Brak wspólnego oświadczenia Knesetu i Sejmu
W rocznicę wyzwolenia Auschwitz zgromadzenie parlamentarzystów, wbrew wcześniejszym planom, nie zakończyło się wspólnym oświadczeniem Sejmu i Knesetu, w którym Polska i Izrael miała potępić używanie kłamliwego hasła „polskie obozy śmierci”.
Według oficjalnych informacji dotyczących zmian wizyty w Krakowie brak wspólnego oświadczenia jest spowodowany tym, że przewodniczący Knesetu musiał odwołać wizytę w Polsce z powodu śmierci żony. Jego nieobecność jest więc uzasadniona. Dziwi jednak to, że jedynie przewodniczący izraelskiego parlamentu mógł podpisać oświadczenie. Władze tłumaczą, że przyjęto koncepcję, że to przewodniczący izby złożą podpis.

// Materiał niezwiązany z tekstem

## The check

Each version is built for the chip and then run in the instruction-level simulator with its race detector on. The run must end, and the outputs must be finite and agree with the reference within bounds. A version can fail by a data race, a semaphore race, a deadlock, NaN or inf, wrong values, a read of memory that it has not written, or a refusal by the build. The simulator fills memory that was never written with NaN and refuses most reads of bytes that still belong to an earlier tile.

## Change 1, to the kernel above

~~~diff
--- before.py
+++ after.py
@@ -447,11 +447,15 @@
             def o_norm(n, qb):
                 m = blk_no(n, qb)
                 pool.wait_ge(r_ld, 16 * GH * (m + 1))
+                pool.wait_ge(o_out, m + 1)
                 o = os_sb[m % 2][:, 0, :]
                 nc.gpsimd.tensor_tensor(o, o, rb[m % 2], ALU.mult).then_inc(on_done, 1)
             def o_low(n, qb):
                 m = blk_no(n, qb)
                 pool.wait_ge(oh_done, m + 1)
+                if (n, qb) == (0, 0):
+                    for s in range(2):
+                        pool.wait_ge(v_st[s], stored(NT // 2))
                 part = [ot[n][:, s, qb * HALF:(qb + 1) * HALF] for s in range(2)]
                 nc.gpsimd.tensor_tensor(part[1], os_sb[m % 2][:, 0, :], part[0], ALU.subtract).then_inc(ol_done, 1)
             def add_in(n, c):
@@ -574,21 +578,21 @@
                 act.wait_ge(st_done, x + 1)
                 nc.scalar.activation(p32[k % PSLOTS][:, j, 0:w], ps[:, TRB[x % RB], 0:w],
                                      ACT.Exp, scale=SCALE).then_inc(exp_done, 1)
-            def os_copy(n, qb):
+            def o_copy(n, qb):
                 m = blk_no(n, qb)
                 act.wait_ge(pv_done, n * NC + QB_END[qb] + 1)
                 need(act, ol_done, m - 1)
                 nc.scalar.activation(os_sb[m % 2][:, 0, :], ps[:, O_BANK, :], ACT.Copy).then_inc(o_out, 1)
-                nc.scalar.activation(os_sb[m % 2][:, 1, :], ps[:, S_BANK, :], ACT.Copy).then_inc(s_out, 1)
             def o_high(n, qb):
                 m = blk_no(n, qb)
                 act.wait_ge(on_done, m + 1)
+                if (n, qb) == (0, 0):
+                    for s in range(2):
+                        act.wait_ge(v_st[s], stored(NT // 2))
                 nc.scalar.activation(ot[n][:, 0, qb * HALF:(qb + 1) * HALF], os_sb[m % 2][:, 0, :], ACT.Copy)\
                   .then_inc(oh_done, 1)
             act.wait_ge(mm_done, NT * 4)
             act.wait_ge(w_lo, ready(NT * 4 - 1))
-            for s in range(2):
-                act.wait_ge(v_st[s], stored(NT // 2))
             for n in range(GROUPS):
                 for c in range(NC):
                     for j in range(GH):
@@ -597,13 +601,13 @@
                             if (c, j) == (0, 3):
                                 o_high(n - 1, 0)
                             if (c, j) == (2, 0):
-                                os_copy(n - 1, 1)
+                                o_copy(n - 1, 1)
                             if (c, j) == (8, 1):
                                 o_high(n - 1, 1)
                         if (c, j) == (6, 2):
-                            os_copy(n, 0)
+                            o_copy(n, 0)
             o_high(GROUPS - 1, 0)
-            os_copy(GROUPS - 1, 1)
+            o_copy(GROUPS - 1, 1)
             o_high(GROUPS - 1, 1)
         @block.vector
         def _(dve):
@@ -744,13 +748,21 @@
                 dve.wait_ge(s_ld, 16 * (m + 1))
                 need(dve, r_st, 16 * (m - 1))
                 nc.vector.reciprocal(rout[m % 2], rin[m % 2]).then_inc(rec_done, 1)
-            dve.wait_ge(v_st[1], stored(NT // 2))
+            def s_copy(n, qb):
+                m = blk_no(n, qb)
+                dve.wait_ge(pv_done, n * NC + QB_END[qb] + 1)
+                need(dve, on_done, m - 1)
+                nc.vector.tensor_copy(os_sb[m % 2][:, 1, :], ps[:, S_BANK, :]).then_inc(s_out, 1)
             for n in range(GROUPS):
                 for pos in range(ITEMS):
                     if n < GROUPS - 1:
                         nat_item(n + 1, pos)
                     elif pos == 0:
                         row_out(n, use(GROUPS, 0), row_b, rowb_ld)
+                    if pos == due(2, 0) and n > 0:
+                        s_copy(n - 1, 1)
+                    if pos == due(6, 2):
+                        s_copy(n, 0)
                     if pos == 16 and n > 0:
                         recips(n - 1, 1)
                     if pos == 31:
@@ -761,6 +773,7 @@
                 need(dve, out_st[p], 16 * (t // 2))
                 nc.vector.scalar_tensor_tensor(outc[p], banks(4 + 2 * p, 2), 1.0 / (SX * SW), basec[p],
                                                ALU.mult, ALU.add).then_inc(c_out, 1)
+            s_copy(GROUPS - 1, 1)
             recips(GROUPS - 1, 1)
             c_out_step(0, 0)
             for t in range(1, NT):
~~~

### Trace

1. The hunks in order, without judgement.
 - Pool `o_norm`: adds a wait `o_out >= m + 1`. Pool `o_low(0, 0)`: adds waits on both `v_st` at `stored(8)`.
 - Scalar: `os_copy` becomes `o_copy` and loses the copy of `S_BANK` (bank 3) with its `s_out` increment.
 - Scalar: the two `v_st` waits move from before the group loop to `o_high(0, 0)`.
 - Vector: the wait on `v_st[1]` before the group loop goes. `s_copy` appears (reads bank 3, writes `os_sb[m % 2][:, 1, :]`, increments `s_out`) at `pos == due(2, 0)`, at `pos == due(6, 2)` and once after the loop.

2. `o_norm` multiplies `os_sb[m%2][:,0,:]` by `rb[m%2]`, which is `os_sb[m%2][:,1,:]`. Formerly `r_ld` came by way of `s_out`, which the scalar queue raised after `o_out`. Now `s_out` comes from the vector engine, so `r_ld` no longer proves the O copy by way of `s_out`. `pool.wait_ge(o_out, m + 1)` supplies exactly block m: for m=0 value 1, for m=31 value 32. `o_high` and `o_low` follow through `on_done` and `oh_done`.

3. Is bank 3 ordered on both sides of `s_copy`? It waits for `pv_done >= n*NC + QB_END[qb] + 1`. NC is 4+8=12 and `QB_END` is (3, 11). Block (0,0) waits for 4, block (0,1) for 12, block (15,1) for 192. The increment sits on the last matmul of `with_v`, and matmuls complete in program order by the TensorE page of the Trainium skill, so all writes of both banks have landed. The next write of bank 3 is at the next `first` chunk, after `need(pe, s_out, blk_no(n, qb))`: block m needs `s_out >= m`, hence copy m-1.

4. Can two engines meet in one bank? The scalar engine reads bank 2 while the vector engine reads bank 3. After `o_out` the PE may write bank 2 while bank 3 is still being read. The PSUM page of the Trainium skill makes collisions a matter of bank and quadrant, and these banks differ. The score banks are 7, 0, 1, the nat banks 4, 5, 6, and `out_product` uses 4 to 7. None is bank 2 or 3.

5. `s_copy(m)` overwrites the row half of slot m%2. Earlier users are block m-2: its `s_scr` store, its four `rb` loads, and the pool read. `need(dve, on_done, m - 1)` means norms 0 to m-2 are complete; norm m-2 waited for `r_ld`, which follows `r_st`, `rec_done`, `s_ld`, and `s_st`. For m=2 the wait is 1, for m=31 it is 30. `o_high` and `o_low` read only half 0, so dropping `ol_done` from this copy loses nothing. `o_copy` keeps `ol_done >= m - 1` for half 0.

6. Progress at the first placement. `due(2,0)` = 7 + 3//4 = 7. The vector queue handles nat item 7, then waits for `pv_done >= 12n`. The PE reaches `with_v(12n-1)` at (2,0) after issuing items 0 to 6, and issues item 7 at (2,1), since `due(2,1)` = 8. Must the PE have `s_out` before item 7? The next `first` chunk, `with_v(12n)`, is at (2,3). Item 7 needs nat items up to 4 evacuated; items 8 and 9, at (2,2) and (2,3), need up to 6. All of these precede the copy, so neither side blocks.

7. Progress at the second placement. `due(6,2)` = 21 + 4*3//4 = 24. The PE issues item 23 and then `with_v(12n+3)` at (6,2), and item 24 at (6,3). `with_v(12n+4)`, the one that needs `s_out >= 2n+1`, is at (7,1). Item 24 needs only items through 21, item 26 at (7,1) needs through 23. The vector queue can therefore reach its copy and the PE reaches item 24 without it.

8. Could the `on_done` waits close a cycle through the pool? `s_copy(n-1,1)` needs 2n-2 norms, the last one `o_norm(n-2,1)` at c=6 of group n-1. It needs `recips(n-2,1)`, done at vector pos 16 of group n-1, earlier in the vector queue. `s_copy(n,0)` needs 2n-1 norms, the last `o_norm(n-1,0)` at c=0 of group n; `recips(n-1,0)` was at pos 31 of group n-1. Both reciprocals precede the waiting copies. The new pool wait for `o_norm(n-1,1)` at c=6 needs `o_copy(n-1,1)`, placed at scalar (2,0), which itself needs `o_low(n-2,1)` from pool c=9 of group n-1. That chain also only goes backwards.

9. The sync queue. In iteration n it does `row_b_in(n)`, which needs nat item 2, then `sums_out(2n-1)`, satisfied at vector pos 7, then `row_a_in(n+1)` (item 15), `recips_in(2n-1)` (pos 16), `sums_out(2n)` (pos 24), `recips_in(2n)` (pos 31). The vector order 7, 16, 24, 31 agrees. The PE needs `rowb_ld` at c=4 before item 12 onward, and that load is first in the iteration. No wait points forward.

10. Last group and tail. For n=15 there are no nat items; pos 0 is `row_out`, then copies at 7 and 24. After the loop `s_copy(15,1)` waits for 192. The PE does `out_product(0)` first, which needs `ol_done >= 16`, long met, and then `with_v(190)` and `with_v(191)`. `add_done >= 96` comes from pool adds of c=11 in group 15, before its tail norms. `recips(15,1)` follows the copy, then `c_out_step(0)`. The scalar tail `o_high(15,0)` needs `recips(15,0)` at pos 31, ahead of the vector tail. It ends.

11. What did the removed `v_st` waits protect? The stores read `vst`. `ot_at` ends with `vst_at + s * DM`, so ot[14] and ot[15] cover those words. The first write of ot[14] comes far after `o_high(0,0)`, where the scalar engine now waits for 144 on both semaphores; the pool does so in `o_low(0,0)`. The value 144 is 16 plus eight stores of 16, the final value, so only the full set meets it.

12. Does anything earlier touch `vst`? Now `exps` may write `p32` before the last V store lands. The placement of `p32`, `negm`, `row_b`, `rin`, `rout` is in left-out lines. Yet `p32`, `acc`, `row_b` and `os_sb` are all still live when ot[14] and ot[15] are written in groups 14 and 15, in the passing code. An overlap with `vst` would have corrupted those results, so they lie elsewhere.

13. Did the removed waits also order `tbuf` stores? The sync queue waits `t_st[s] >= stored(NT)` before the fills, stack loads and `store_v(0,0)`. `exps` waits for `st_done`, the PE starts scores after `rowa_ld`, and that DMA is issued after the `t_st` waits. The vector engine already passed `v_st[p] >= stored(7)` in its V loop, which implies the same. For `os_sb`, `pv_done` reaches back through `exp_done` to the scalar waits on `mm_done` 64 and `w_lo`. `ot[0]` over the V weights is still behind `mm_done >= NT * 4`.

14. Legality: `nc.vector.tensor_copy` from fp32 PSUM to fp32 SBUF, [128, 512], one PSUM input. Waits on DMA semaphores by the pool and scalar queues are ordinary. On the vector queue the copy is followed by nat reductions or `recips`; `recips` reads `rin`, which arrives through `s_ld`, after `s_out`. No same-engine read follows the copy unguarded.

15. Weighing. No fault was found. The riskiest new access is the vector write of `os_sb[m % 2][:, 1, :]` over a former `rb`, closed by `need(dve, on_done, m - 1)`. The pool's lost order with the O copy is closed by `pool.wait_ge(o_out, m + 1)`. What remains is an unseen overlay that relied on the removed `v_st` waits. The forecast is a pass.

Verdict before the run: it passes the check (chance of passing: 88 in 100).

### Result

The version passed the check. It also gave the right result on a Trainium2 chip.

– Pretekst, który mówi o tym, że przewodniczący Knesetu otrzymał informację, iż umarła mu małżonka i w związku z tym musiał wyjechać z powrotem do Izraela jest nieprzekonywujący, bo rzecz jasna – wyrazy szczerego współczucia dla przewodniczącego Knesetu, ale z drugiej strony trzeba mieć świadomość, że przecież akt podpisania jest ostatnim, a nie pierwszym etapem porozumiewania się w sprawie treści wspólnych enuncjacji. W związku z tym ktoś inny w jego imieniu mógł to podpisać. Gdzieś został popełniony bardzo przykry błąd – powiedział prof. Jan Żaryn, historyk.To oświadczenie jest bardzo ważne i powinno się znaleźć w publicznym obiegu. Brak dokumentu może być wykorzystany do prowadzenia polityki historycznej, służącej zakłamywaniu historii II wojny światowej – dodał profesor.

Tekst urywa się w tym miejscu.